### Work order
When a line in the entries contains the word "lines", copy that line in full.

===

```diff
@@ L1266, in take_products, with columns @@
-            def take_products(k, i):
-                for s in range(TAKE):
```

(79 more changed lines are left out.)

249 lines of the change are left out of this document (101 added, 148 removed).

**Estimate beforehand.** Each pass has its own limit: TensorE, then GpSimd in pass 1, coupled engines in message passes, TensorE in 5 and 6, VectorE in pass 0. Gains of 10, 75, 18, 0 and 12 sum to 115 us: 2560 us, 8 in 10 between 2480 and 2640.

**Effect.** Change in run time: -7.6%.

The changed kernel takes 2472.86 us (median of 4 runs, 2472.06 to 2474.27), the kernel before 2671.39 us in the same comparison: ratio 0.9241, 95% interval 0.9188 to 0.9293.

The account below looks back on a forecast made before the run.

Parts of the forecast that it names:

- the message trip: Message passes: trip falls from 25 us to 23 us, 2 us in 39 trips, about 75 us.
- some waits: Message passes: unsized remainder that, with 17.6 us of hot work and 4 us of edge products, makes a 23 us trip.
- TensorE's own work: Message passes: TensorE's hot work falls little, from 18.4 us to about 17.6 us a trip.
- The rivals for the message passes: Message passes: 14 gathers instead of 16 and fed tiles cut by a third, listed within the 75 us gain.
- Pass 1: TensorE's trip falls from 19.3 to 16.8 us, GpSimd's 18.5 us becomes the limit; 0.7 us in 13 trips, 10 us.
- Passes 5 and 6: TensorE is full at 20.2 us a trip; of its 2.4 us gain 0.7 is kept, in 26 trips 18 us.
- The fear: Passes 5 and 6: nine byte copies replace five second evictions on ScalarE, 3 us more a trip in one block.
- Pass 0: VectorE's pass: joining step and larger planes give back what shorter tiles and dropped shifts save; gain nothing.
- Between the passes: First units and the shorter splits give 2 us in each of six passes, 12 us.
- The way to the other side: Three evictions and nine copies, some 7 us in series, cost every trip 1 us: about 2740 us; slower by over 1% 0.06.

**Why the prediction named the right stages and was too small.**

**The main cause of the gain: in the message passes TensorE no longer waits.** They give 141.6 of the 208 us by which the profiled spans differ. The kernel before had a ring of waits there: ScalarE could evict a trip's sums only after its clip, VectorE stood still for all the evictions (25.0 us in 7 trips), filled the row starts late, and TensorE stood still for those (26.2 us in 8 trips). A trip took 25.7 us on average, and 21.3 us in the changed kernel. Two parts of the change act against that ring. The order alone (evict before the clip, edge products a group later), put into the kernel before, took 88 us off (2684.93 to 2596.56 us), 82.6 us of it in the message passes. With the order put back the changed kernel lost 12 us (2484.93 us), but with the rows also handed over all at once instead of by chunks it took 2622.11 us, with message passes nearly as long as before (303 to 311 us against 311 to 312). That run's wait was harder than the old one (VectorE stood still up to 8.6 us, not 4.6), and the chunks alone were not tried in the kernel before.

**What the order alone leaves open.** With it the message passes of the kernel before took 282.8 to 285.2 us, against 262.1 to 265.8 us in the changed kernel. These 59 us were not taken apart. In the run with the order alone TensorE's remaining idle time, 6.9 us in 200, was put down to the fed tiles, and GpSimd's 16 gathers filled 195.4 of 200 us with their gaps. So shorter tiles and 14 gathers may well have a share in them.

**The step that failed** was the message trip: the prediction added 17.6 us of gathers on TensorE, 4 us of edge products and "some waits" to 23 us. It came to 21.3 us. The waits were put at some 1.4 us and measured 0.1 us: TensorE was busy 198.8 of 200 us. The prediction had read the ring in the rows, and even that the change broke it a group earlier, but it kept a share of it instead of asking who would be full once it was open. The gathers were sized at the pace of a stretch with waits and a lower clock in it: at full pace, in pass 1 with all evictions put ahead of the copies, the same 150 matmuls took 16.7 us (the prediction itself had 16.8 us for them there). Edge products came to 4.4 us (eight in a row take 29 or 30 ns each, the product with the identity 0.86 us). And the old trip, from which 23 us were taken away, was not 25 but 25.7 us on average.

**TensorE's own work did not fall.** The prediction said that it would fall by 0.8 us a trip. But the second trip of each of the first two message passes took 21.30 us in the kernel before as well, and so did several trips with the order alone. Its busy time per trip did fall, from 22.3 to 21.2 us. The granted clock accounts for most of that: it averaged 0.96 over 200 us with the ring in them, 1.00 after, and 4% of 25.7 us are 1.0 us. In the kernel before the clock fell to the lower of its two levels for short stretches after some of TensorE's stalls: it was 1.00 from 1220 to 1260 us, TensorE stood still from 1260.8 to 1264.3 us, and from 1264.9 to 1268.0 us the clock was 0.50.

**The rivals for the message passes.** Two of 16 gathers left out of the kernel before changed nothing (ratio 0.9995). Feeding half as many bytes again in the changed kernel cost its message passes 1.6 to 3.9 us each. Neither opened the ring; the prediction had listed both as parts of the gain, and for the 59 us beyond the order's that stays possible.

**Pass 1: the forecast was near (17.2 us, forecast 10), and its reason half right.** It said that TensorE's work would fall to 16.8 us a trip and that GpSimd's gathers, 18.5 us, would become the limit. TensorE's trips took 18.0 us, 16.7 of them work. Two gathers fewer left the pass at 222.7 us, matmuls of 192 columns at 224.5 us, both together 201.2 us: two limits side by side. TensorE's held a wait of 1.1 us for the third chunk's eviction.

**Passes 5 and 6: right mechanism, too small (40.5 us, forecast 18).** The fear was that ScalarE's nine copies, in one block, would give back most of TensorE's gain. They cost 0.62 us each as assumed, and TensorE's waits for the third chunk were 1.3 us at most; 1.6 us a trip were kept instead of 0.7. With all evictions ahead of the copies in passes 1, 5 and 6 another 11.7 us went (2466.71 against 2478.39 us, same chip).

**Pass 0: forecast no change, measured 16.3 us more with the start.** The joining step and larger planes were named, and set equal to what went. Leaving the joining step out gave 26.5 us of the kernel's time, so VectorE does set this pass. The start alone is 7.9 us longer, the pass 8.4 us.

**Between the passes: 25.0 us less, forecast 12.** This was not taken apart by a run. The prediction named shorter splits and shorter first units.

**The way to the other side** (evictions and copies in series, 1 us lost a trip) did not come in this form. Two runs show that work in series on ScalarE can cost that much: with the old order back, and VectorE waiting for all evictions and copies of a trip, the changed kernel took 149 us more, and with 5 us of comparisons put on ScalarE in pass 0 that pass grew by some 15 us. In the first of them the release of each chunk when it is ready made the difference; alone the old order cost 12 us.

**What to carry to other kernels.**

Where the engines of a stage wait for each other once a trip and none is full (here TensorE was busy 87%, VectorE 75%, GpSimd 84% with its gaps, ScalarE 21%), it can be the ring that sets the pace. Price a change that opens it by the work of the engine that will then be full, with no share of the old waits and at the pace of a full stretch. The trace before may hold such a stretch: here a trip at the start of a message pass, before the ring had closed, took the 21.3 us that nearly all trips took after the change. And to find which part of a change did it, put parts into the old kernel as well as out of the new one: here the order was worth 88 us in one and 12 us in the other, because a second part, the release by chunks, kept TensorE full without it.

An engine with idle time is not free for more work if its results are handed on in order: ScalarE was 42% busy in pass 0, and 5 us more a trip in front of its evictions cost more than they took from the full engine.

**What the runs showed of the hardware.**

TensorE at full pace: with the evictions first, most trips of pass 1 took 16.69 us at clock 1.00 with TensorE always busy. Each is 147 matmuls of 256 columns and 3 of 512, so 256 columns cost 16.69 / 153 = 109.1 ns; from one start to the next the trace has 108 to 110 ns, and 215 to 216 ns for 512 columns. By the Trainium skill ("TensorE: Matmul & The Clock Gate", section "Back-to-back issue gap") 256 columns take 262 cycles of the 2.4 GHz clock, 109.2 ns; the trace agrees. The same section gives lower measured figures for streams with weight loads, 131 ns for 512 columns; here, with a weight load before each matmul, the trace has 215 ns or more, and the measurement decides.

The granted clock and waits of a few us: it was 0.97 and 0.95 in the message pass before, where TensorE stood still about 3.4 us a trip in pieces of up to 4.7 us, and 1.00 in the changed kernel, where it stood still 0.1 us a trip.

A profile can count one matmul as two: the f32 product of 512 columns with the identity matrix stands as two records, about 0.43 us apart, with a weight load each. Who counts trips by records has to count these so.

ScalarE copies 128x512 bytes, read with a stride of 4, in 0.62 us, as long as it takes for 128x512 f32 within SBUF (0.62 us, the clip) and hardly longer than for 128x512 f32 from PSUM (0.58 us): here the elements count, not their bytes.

===

### Result for this exercise
(79 more changed lines are left out.)
249 lines of the change are left out of this document (101 added, 148 removed).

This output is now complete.